The regulation specifies the initial capital requirements for each type of licence, with the minimum levels determined based on the average monthly value of payment transactions and the sole exception being the payment initiation services and payment account information services, where an initial capital requirement of a minimum of AED 100,000 is required irrespective of the average monthly value of transactions.

The CBUAE expressly reserves the right to impose higher aggregate capital fund requirements if considered necessary.

Value of payment transactions exceeding AED 10 million for three consecutive amounts, attract higher aggregate capital fund requirement for a PSP and as determined by the CBUAE.

Card scheme

Card schemes are also regulated by RPSCS regulation that requires them to get a licence from the CBUAE. The conditions for these licences as well as the ongoing requirements of licensed card schemes are specified in article 18 of the regulation.

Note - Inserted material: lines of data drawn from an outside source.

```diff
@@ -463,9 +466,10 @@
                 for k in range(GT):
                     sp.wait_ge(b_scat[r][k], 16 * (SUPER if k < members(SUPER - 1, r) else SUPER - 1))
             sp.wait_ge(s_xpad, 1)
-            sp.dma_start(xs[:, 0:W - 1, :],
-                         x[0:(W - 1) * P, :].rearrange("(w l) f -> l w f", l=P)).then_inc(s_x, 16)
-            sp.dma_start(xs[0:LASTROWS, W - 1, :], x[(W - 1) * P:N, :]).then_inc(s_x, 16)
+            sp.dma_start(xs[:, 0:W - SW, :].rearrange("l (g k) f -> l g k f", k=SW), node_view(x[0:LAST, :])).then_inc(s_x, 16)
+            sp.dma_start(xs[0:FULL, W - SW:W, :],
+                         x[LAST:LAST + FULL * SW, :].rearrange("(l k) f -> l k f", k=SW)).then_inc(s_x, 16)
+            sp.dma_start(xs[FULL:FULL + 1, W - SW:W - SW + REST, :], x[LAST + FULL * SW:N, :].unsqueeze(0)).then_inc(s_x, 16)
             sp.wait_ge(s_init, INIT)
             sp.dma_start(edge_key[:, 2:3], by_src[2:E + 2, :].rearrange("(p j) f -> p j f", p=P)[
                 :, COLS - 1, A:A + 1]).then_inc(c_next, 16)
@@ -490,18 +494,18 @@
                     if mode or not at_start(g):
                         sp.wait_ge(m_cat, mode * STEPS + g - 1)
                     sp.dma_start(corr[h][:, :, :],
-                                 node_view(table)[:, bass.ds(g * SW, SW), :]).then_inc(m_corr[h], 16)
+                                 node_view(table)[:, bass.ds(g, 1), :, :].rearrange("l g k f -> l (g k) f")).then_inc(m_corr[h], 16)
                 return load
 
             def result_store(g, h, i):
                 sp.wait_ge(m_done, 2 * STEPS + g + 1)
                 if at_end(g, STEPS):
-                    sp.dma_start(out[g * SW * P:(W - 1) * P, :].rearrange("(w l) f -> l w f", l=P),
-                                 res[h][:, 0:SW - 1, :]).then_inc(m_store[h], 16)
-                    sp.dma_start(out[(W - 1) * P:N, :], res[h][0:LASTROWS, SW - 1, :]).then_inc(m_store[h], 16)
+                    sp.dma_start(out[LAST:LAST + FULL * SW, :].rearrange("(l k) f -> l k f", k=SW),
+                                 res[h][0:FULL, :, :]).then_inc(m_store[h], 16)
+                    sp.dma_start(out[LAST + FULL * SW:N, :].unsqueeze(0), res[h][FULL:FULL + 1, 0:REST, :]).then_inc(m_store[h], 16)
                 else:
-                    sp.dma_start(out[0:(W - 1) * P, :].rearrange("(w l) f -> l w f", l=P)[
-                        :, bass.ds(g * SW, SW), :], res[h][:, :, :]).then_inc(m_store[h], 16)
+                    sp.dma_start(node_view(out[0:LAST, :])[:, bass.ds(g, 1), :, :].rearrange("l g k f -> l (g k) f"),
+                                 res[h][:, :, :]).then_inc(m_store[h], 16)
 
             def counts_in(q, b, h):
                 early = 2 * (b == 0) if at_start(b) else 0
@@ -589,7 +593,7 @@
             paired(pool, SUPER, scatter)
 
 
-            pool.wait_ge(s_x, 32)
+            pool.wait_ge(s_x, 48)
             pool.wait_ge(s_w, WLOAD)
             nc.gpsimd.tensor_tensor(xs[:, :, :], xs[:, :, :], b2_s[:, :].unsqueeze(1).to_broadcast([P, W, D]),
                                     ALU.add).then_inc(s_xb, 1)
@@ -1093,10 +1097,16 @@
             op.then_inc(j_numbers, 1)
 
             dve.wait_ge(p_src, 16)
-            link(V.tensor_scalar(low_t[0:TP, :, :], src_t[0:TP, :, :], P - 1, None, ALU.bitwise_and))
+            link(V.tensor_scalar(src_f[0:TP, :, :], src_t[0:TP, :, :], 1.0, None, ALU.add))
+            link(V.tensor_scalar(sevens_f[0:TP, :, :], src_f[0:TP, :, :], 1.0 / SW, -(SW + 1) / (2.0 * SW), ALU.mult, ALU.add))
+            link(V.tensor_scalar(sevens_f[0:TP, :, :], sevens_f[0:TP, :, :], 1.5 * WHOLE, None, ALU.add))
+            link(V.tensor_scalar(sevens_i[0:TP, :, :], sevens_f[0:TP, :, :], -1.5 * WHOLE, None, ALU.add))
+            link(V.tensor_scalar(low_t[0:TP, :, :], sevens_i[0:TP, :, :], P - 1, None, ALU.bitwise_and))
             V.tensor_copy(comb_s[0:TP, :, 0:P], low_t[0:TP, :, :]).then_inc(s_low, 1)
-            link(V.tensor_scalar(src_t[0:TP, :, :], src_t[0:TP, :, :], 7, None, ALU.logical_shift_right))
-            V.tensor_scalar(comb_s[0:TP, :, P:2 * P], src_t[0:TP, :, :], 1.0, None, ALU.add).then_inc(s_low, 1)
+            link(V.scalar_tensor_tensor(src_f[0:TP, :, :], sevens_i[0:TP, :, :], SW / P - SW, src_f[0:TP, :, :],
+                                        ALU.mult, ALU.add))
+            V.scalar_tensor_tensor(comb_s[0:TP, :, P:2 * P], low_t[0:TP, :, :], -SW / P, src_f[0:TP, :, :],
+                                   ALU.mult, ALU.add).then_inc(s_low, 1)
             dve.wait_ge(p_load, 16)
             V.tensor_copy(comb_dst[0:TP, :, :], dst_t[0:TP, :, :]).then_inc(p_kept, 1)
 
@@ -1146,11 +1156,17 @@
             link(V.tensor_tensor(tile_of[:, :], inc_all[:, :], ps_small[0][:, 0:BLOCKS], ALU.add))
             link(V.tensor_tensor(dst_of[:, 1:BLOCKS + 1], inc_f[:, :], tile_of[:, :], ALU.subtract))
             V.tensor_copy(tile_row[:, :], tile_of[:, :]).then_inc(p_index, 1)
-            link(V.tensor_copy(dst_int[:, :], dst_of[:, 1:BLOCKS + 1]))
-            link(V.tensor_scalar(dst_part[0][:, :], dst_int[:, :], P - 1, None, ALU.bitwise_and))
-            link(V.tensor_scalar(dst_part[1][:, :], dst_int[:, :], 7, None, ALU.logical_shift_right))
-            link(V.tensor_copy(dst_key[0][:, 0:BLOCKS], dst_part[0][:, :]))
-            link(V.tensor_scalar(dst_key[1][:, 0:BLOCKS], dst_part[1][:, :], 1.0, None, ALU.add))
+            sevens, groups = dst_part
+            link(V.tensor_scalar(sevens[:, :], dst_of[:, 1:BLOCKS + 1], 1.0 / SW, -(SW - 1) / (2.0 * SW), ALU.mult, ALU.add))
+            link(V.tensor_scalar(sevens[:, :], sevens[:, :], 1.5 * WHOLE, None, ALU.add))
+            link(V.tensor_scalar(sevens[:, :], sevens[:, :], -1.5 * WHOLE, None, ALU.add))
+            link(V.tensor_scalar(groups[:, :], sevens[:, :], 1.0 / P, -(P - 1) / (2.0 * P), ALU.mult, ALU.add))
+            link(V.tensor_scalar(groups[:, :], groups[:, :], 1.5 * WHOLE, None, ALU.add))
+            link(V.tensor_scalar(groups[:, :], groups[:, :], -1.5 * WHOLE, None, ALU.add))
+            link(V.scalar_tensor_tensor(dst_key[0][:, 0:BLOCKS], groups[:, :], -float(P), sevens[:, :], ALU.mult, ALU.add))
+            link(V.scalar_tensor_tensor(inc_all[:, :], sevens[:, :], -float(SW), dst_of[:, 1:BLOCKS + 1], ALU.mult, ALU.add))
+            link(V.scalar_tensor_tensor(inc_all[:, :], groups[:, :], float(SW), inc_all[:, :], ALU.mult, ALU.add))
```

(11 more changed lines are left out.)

A card scheme may be a private or public sector entity with similar ongoing requirements as those specified for payment services including governance, risk management, reporting, auditing requirements, etc. CBUAE, however, is very discrete in issuing card scheme licenses.

Wage protection system

The RPSCS regulation also specifies participation and accessibility criteria to the wage protection system and allows PSPs to submit applications to the CBUAE to participate in and be given access to the system once approved by the Central Bank.

Conclusion

RPSCS Regulation can be seen as a regulatory enhancement journey of the UAE Central Bank for setting high standards of safety in digital payment systems. The new regulation also promotes competition and innovation and facilitates easier access to banking services in case of the non-availability of traditional banking services.